Генри, довольный, кивнул.
Джордж сказал:
– А я сказал бы: «Да послушай, черт возьми, не виляй-ка. Ты ни в чем не виноват. Имей мужество смотреть правде в глаза. В жизни всякое случается». – «Да нет, я виноват, конечно», – сказал бы ты. «Ну, хорошо, виноват, – отвечу я. – Но ведь не мог же ты тогда вести себя иначе». – «Да, вести себя иначе я не мог», – ответишь ты.
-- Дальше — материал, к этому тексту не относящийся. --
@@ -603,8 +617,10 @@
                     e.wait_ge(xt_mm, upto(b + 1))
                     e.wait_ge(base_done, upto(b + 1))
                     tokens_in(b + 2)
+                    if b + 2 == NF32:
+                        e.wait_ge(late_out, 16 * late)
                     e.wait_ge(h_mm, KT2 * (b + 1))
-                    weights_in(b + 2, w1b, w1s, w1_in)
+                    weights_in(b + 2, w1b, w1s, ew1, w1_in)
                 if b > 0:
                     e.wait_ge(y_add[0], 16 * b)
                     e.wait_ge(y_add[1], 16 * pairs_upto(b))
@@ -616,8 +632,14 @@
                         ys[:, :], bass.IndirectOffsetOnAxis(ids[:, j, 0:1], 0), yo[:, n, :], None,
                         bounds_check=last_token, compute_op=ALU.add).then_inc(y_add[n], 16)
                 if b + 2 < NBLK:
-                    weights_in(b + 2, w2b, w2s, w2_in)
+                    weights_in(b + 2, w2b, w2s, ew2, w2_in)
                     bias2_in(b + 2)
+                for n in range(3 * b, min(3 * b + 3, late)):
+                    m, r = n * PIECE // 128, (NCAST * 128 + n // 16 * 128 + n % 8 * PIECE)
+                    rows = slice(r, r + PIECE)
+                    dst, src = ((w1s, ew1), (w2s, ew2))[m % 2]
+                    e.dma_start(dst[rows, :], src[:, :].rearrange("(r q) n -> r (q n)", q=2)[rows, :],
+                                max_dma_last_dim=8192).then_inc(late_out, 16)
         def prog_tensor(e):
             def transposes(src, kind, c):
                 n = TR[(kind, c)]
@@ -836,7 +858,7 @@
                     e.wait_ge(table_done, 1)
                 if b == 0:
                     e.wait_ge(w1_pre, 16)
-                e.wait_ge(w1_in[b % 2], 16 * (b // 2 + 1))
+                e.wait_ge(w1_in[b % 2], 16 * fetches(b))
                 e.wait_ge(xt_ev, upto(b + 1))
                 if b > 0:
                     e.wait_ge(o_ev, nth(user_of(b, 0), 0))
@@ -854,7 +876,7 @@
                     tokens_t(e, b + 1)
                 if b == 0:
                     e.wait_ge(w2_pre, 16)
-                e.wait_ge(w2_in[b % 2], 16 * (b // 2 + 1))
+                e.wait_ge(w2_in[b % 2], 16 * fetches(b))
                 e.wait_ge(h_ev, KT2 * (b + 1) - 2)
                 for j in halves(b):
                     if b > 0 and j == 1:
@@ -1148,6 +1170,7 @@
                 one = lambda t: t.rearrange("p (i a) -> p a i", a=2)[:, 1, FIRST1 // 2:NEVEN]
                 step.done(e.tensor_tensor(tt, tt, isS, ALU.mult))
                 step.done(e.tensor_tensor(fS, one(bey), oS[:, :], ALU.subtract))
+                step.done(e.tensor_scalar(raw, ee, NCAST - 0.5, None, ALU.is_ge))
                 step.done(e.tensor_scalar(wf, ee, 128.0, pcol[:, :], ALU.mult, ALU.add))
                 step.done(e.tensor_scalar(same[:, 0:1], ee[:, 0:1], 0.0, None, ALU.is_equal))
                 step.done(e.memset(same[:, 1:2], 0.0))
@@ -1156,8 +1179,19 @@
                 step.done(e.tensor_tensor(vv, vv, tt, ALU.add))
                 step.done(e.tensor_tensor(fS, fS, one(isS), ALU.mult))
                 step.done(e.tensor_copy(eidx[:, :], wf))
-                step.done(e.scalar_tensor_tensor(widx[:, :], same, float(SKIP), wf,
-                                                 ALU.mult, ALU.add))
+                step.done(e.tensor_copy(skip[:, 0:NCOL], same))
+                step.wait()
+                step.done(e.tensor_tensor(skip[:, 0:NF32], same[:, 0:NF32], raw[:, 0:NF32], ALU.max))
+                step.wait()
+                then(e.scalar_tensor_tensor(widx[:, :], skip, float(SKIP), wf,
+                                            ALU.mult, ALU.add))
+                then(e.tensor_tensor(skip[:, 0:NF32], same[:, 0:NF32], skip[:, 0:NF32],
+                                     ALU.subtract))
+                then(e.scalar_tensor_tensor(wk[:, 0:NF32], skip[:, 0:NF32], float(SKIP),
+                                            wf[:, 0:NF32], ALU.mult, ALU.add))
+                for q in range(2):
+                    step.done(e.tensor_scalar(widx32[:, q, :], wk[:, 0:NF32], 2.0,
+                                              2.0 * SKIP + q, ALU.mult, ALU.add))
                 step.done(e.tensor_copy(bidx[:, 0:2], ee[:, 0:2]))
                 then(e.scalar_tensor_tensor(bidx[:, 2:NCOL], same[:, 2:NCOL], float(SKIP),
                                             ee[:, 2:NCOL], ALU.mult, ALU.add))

Из кухни не доносилось ни звука. Кэлли стоит, наверное, у мойки с безнадежным видом, слушает и чувствует себя так, будто ее предали – не то, чтоб именно Джордж Лумис, вообще. Или, может быть, она стоит у открытой двери, прижавшись лбом к сетке. Ее просто сама жизнь предала или человеческая природа. Джордж посмотрел на стенные часы. Без пяти двенадцать. Генри поглядывал в окно и на имбирное печенье у себя в руке, запрокинув голову, словно оно где-то высоко на дереве. Нос, рот, глаза казались мелкими на лоснящемся широченном лице. Волосы у него поредели с годами, как ворс на старой-старой кушетке или шерсть на паршивой собаке.
Джордж сказал:
– Ты скажешь: «Теперь ты послушай». Ты мне скажешь: «Я давно уж поджидал, когда смогу его убить…» его или еще кого-то или что-то. Люди не знают, что у них внутри. Один Саймон Бейл знал, иначе бы не совал каждому встречному свои брошюрки и не предсказывал конец света. Добро. Я, как заряженный револьвер, ждал всю жизнь, когда наступит пора выпалить, и он ждал случая меня до этого довести, и оба мы не виноваты: лев – это лев, а корова – корова. Но человек ведь не только животное. Когда поступок совершен, человек оценивает свой поступок. Когда дело сделано, он может сказать «да» или «нет». Он может сказать «да, все правильно» независимо от того, с кем, когда и где это произошло, а может сказать «нет, не правильно». И говоря все это, ты будешь выглядеть, как удрученный бегемот. – Он понял вдруг, куда его заносит, подался еще больше вперед, чувствуя, как струйки пота жгут спину. – Наконец меня вдруг осенит, и я скажу: «Ты себя богом считаешь?» А ты ответишь: «Да, считаю». И тогда я уж совсем заткнусь. Что можно ответить человеку, который взялся быть богом? – Он осекся. Потом засмеялся, внезапно, зло.